The Minnesota Supreme Court will once again grapple with the arising out of the course of employment and the aftermath of its ruling in Dykhoff. In Kubis, a nurse was working at a hospital when a code was called requiring all available staff to respond. Kubis v. Community Mem’l Hosp. Assoc., No. WC15-5842 (Feb. 5, 2016). At the time the code was called, the employee had worked 15 minutes past her shift time and was giving the oncoming shift nurses information regarding the patients. The employee responded to the code on the first floor and discovered it was a mock code. She was returning to her reporting station on the second floor and called for an elevator. The elevator was full, so she rushed up the stairs instead and fell, injuring her right shoulder.

The employee agreed that the stairs were not defective, but stated that she was fatigued after working seven shifts in a row and she was rushing because she felt pressure to comply with her job requirements of logging out timely. Witnesses were eventually called, who testified that the employee had worked four shifts, not seven, and that there was no policy or concern at the hospital for timely logging out.

The compensation judge held that Dykhoff requires a showing of increased risk to show that an injury arises out of employment. The WCCA, however, found that unlike Dykhoff, in which the employee fell for no apparent reason, the employee in this case fell due to fatigue and hurrying. Thus, the WCCA reversed the compensation judge, finding that the employee’s injury arose out of her employment because she felt rushed to report to the next nursing shift.

The other case recently heard before the Minnesota Supreme Court dealing with the element of arising out of is Hohlt. Hohlt v. Univ. of Minn., No. WC15-5821 (Feb. 3, 2016). In Hohlt, the employee worked at the University of Minnesota campus, and after work, walked to the parking ramp that was owned and operated by the University of Minnesota. She slipped and fell on an icy sidewalk maintained by the University.

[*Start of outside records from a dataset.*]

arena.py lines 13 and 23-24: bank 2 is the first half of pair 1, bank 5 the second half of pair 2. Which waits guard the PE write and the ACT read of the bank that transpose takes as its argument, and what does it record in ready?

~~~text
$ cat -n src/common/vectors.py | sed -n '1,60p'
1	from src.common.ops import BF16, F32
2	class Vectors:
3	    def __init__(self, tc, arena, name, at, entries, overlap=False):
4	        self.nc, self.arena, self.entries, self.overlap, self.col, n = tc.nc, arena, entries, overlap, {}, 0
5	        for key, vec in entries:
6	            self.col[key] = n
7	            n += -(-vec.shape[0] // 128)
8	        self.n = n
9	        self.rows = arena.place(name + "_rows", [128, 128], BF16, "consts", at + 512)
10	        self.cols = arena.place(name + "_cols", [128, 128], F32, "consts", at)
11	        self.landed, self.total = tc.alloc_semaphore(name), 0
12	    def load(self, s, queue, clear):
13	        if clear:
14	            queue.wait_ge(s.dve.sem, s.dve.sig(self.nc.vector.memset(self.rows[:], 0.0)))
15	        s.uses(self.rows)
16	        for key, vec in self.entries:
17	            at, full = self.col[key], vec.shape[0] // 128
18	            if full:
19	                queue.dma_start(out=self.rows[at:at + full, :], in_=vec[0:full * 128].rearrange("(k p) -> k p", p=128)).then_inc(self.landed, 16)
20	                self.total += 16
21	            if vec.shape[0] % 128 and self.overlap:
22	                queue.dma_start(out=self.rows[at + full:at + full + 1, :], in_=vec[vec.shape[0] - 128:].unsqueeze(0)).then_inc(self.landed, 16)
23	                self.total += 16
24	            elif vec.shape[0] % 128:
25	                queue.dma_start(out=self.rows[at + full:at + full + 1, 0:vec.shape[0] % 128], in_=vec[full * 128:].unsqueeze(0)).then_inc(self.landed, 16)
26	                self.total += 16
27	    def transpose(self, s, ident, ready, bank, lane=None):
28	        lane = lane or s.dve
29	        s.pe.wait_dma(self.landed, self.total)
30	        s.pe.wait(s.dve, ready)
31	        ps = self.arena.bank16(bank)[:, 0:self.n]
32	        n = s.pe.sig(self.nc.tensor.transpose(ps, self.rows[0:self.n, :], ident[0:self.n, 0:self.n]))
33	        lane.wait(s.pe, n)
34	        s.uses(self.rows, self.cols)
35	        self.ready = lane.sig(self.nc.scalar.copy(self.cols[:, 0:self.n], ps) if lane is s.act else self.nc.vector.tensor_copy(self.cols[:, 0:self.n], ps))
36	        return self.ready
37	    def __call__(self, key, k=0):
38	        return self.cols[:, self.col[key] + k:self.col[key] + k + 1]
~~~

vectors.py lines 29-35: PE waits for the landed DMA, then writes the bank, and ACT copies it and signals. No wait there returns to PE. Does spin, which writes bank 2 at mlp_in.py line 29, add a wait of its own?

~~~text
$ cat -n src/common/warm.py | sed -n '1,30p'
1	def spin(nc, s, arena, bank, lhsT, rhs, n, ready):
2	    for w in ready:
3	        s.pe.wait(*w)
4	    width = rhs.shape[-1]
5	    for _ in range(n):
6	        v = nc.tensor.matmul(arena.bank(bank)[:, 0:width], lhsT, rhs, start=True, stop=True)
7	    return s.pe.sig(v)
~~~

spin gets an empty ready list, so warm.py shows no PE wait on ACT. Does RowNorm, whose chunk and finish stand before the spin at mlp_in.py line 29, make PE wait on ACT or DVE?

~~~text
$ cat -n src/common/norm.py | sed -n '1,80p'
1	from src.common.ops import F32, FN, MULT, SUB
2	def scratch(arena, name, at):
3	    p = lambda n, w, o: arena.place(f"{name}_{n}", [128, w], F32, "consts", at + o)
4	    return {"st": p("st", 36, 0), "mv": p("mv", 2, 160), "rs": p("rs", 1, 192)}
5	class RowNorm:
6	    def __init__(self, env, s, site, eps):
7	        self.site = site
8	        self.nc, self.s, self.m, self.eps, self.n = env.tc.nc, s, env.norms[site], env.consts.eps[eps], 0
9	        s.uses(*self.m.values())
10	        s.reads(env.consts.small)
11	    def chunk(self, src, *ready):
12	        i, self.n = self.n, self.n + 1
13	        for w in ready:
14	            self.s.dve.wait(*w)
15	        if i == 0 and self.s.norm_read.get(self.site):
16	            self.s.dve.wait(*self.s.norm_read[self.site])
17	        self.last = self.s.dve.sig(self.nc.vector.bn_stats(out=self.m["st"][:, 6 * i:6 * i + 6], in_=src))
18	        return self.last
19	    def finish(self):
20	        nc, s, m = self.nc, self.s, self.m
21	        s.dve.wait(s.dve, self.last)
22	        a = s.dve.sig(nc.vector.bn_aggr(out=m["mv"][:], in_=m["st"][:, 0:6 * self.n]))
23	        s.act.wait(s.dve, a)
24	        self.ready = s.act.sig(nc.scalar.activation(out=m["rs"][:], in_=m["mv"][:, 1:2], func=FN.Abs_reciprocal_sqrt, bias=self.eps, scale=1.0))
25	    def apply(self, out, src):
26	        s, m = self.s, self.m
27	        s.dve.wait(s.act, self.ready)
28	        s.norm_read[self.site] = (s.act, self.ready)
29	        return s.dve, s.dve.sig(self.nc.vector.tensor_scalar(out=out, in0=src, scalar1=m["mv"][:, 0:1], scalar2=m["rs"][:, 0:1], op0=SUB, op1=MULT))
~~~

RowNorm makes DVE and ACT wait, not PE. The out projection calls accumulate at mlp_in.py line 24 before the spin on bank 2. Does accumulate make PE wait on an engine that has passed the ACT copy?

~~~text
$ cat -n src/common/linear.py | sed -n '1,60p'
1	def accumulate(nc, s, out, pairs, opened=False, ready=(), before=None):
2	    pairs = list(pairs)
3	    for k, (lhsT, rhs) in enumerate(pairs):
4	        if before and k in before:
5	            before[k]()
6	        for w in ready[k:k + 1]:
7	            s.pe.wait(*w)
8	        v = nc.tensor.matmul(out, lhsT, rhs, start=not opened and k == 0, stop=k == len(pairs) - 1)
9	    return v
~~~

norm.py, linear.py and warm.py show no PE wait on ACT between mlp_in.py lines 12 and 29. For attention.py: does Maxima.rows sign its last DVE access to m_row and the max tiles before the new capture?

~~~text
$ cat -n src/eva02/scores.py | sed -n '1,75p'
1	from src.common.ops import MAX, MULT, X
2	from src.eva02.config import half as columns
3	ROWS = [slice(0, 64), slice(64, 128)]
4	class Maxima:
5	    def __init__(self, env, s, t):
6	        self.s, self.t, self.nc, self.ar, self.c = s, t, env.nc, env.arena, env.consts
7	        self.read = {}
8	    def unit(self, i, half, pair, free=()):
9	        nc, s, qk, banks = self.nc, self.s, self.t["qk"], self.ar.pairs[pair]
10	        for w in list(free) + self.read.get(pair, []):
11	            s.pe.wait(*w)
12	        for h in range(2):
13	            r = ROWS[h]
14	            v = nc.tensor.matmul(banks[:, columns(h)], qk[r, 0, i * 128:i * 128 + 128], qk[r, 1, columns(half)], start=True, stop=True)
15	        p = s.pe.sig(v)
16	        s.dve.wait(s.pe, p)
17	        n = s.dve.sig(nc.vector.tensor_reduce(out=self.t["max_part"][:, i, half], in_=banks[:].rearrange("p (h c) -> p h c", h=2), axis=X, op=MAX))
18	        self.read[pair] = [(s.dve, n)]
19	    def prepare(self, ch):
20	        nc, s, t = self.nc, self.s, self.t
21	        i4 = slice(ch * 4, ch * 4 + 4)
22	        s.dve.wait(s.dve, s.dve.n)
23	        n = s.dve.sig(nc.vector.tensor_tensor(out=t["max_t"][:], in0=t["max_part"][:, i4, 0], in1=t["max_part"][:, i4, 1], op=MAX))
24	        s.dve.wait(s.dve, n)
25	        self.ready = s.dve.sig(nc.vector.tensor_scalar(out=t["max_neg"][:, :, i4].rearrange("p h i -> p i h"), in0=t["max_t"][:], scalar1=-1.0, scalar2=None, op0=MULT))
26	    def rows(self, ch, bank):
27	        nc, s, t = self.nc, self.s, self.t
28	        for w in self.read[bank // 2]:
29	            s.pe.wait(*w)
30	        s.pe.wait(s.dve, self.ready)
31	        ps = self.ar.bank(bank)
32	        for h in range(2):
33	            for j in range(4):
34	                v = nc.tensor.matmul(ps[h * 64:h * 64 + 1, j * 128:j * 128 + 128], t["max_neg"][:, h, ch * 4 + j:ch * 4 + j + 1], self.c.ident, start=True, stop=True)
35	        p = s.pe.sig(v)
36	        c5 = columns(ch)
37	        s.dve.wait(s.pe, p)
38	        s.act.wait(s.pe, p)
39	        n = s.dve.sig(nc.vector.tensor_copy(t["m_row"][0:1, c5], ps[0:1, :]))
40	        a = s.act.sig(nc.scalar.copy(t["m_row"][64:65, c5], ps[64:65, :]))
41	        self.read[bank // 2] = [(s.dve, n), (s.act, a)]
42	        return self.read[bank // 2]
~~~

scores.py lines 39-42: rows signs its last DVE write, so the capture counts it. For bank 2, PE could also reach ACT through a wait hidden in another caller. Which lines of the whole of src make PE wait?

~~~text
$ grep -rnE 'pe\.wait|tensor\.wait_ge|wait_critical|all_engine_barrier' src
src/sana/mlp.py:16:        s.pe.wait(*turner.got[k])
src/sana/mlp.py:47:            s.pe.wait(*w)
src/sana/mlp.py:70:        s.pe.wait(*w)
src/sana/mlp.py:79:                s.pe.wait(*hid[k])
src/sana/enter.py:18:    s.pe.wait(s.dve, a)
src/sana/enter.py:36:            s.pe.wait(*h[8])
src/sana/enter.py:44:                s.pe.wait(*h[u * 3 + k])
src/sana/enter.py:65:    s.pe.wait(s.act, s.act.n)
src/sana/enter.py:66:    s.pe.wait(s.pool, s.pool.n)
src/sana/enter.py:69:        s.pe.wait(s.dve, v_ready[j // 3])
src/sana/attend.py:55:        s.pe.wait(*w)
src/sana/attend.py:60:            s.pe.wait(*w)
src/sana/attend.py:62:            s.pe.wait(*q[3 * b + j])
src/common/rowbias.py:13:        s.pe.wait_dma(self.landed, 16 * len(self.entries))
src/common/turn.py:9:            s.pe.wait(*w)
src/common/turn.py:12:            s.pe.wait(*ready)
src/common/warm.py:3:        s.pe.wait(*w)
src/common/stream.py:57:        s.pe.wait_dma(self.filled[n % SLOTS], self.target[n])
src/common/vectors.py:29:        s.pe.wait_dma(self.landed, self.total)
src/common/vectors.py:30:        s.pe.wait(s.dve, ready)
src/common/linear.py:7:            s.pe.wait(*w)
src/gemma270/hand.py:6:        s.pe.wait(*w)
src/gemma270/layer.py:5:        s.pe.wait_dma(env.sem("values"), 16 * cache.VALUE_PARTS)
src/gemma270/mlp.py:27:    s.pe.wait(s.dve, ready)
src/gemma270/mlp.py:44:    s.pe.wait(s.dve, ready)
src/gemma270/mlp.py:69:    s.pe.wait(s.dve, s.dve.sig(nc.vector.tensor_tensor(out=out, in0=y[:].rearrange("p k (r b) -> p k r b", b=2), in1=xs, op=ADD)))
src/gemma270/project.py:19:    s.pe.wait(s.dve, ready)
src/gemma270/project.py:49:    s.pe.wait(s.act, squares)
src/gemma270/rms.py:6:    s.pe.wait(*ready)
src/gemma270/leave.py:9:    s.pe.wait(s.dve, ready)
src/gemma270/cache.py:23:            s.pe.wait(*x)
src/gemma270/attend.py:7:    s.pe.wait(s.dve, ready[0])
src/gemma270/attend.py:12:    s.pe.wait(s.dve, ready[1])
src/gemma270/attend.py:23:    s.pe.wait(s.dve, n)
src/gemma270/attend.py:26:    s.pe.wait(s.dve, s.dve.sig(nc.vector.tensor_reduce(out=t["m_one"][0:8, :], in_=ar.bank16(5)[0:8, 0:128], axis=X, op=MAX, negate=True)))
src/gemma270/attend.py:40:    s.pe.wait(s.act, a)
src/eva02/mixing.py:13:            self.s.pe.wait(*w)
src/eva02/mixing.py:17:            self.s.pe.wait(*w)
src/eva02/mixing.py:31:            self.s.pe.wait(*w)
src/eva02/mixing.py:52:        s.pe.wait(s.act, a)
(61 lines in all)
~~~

The compensation judge concluded that the employee’s injury did not arise out of her employment because he accepted the employer’s argument that the Minnesota Supreme Court’s decision in Dykhoff was a “game changer” and created a new standard for determining whether an injury arose out of employment. The WCCA, however, disagreed and reversed.

The WCCA stated that based on the Supreme Court’s analysis in Dykhoff and other cases that it is apparent that the special risk or special hazard analysis applies in those cases when the employee is injured while not on the employer’s premises. Therefore, the injury is compensable if the employee faces an increased risk of injury on the employer’s premises because she was an employee and her injury stemmed from that risk. The WCCA stated that it was “irrelevant if members of the general public might encounter the same risk because they were not brought to that risk by employment. This circumstance has been labeled “increased risk” rather than “special risk.” Hohlt Thus, similar to the increased risk analysis the Supreme Court applied in Dykhoff, the WCCA concluded that the employee’s injury arose out of her employment because the employer owned and operated the parking lot, which was icy, and the employee was there not as part of the general public, but because of her employment by the university.

The Minnesota Supreme Court will issue rulings on Kubis and Hohlt in 2017

The arising out of element means that there must be some causal connection between the injury and the employment. However, it remains to be seen how the Minnesota Supreme Court justices may finesse their argument posed in Dykhoff and apply it to the cases of Kubis and Hohlt.